April 9, 2013 at 5:29 pm
It’s so worthwhile. The thing I loved about it was how excited my “subjects” were when their name appeared. Made me feel really good. I want a t-shirt that says “I heart local weeklies.”
April 9, 2013 at 4:50 pm
Journalism, especially working for a small weekly where you have to cover everything, like at the QCT, teaches you to be able to write about anything, quickly, on deadline. Those are great skills to have. But you already know that. 🙂
April 9, 2013 at 5:26 pm
Yes! Deadlines. I work as a copywriter for a mega corp right now and it gets pretty intense. But it’s nothing compared to writing a page or two in a few hours, if that. Journalism has to change to survive, I just hope it’s not completely lost in the process.
April 11, 2013 at 6:30 am
I worked for a weekly for two years and consider that tenure to be the most important two years of my writing life. Never before or since had I written so much so fast. I developed my voice at the paper. I also met so many fascinating people on my never-ending quest for The Story.

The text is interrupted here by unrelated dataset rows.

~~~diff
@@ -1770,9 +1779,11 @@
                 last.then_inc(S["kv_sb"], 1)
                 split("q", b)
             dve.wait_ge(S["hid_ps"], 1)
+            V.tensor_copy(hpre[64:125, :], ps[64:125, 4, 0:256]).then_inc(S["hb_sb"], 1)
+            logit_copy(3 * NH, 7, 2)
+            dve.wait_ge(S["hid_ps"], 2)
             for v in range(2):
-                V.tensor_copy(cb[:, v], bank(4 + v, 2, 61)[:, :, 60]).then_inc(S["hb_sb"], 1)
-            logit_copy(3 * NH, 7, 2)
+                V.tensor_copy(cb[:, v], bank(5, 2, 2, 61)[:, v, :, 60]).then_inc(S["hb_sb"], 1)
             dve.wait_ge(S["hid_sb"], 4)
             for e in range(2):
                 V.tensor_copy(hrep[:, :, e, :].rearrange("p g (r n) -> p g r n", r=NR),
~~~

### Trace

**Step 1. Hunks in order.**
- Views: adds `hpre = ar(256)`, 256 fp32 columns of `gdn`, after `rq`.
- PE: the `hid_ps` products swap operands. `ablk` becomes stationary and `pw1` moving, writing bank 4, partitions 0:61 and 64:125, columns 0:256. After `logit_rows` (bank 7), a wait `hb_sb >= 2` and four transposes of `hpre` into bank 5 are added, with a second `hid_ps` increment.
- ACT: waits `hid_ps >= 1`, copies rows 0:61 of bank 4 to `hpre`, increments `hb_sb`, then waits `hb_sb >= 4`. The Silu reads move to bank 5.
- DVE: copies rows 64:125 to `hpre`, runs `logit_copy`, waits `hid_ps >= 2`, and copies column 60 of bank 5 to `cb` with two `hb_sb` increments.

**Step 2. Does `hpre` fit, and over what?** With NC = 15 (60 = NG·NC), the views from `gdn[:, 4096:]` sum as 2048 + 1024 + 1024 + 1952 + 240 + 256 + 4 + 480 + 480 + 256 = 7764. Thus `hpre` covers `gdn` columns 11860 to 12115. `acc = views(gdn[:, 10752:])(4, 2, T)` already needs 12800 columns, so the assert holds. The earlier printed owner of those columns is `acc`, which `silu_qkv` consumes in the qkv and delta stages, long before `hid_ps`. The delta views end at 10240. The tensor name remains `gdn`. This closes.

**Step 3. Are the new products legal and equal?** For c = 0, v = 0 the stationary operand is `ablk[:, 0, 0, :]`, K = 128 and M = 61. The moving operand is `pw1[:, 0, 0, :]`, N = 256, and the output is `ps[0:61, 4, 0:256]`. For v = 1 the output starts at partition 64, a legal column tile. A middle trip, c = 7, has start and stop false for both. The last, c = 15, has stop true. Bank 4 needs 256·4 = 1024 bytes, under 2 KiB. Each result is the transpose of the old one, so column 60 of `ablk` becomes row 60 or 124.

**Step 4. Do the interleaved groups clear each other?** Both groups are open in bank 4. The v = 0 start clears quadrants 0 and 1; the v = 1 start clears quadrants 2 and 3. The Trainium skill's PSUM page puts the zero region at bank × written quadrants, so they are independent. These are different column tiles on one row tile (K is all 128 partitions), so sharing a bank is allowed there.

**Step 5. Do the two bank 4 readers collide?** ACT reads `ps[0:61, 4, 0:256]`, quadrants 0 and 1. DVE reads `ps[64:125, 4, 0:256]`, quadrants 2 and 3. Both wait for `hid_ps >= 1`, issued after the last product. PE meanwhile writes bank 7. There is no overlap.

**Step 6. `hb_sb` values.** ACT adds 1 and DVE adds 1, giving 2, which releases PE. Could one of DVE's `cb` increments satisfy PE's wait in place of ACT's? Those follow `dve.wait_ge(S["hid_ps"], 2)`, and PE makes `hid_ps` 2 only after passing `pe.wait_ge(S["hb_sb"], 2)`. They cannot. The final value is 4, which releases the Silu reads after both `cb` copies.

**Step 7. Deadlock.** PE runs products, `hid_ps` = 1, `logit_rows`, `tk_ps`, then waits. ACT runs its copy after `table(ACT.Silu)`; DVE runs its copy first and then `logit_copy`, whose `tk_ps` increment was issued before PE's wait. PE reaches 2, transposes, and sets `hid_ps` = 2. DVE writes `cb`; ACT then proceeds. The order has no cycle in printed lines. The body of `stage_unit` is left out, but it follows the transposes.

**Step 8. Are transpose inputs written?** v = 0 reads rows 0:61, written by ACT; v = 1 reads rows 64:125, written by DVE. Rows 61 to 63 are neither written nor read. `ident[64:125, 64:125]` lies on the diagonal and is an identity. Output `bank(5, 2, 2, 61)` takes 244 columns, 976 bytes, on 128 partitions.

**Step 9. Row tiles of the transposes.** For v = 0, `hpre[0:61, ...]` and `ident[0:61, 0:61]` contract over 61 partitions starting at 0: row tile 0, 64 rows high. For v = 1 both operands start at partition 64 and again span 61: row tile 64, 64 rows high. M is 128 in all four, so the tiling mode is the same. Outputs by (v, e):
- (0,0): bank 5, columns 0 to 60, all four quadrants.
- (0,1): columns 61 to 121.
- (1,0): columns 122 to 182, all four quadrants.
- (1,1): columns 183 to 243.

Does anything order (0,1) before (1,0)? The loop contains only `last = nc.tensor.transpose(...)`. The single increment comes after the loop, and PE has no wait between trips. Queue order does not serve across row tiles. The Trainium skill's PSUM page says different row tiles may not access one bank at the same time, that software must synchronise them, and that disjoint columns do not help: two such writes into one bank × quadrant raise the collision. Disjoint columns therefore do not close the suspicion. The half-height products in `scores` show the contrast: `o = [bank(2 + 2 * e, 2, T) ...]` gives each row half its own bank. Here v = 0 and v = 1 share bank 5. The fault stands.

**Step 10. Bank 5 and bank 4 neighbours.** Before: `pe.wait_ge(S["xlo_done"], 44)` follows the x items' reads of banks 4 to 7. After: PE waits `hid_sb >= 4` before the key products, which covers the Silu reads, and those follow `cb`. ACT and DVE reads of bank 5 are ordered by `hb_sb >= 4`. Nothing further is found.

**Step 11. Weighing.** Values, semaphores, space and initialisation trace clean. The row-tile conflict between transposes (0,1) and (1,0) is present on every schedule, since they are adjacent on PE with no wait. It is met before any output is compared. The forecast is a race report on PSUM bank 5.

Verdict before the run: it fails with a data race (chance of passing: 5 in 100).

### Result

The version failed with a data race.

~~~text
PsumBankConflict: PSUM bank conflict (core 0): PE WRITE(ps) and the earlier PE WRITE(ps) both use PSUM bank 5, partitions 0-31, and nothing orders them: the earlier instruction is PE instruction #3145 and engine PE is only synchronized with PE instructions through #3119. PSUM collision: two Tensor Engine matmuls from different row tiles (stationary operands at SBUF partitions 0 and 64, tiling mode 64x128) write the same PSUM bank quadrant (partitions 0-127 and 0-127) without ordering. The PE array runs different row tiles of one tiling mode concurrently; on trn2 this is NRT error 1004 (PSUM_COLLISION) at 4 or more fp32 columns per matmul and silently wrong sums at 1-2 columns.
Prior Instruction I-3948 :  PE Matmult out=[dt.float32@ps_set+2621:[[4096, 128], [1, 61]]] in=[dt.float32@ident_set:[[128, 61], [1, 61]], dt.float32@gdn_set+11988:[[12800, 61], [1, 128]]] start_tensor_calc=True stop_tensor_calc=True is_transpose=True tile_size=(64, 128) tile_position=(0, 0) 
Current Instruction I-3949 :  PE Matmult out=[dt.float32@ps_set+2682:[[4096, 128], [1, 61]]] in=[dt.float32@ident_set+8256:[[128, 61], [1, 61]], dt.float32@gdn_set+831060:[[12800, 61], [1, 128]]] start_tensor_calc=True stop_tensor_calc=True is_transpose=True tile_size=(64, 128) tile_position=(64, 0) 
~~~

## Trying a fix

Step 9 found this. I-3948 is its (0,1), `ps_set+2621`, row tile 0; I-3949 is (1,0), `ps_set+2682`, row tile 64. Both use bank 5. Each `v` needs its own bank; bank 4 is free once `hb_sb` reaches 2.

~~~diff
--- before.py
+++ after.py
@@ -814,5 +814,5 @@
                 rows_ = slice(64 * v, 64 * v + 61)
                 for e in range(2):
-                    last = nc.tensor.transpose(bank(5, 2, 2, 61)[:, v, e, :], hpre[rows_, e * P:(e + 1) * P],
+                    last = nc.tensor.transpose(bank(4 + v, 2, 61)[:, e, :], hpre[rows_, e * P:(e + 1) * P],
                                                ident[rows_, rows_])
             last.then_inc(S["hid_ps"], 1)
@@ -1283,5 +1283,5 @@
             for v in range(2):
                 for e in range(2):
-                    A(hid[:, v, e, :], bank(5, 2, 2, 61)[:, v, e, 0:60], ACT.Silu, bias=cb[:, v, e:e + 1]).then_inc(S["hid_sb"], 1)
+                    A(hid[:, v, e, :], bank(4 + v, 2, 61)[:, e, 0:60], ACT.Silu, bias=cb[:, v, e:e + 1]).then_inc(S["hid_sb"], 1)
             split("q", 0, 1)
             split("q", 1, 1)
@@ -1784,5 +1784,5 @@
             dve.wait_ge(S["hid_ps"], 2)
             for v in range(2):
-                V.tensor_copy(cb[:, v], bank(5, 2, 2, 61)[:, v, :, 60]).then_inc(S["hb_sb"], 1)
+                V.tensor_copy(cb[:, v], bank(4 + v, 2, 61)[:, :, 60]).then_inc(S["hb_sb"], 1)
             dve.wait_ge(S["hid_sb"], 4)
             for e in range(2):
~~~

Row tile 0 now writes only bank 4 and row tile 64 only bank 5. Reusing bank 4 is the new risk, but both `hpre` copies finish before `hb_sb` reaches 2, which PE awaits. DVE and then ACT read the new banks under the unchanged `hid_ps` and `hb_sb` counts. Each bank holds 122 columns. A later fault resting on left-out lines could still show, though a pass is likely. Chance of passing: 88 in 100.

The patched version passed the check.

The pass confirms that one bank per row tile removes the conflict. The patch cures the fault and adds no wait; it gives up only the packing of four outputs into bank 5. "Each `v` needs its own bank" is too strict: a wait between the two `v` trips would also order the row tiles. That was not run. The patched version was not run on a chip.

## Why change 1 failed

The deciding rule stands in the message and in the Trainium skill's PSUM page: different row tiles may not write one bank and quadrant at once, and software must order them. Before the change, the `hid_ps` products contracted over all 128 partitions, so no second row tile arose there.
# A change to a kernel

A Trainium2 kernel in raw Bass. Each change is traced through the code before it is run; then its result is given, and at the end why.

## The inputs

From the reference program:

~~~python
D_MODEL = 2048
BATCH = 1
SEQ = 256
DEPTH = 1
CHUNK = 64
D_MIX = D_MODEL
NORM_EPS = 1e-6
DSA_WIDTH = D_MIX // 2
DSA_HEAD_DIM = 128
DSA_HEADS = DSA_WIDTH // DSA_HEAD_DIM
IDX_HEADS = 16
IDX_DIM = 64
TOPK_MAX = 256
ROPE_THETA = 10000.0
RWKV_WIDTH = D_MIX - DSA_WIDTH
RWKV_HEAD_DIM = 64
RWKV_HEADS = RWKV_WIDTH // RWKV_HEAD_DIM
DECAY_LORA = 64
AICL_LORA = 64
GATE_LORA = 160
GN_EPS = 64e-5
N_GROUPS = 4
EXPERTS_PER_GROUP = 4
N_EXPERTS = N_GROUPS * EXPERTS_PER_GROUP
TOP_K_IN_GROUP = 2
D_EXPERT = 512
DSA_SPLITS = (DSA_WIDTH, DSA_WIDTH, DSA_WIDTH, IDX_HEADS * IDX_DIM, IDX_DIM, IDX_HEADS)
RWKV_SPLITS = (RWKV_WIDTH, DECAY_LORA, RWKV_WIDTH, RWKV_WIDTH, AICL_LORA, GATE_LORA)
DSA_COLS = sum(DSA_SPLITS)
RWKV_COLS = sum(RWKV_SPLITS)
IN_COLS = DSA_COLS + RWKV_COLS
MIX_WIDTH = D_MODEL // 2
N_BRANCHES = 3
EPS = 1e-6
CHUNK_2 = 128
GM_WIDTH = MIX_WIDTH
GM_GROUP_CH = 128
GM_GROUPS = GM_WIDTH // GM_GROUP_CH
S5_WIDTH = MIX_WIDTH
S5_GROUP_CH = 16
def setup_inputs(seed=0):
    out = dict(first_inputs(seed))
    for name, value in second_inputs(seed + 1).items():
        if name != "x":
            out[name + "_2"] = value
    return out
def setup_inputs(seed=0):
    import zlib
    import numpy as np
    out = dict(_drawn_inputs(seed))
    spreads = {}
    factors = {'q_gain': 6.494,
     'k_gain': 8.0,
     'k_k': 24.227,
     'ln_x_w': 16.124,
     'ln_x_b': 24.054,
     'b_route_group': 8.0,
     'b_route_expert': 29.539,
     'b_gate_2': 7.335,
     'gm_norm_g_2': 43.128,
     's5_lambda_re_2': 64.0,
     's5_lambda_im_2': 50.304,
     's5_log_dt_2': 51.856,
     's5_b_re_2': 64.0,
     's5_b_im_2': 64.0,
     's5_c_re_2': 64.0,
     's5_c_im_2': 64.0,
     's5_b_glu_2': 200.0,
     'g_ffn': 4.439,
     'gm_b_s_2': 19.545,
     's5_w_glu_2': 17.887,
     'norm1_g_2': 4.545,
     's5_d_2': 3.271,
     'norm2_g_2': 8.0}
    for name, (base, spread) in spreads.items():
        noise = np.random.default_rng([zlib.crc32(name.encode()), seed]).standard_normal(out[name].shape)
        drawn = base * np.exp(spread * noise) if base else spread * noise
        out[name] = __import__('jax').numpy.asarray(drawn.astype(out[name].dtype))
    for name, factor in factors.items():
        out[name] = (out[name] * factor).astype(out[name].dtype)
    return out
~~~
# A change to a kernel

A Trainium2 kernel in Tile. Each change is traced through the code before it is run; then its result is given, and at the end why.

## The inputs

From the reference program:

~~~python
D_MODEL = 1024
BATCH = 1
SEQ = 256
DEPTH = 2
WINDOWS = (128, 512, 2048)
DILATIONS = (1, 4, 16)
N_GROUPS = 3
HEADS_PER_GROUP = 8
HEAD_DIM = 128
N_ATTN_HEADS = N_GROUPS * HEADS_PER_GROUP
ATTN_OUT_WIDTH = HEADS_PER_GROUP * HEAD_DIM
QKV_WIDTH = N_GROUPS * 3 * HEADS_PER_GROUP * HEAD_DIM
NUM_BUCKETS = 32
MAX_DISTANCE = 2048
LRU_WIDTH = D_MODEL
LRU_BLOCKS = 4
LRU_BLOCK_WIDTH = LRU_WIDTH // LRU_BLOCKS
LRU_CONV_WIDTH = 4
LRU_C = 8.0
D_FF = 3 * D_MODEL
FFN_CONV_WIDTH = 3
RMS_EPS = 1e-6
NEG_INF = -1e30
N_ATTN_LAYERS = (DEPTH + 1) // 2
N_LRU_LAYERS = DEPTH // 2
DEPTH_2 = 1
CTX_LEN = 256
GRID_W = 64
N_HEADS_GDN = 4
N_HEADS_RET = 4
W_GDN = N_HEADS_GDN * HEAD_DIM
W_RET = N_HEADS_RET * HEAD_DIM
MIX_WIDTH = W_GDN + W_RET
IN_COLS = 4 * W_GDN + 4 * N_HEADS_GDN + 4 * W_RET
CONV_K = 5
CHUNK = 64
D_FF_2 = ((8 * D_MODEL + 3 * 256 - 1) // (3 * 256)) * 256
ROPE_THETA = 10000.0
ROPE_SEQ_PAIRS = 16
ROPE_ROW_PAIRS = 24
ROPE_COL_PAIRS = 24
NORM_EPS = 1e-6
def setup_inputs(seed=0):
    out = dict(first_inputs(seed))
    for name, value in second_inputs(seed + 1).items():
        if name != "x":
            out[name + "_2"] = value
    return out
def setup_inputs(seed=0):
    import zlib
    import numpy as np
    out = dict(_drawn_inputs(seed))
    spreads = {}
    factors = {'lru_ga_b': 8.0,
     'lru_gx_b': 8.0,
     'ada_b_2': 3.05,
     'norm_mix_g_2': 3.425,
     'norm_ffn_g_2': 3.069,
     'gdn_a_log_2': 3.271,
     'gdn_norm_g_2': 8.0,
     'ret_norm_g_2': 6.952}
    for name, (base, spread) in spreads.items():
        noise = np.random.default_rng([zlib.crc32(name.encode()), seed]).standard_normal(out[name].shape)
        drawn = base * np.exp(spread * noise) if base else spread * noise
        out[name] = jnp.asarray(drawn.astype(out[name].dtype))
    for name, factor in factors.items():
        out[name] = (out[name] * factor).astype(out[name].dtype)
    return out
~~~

Unfortunately I ate a lot of Ramen at that time, too. So there’s that.
April 11, 2013 at 7:34 am
I convinced my local paper to let me become a restaurant critic, so I didn’t starve. Best. job. ever. It was a very defining job for me too. I learned how to write fast and find an angle – sometimes a story ends up completely different at the end. And there’s a lot of satisfaction knowing there’s an audience. I don’t get the same satisfaction from copywriting, where I am told “no one will read it anyway.”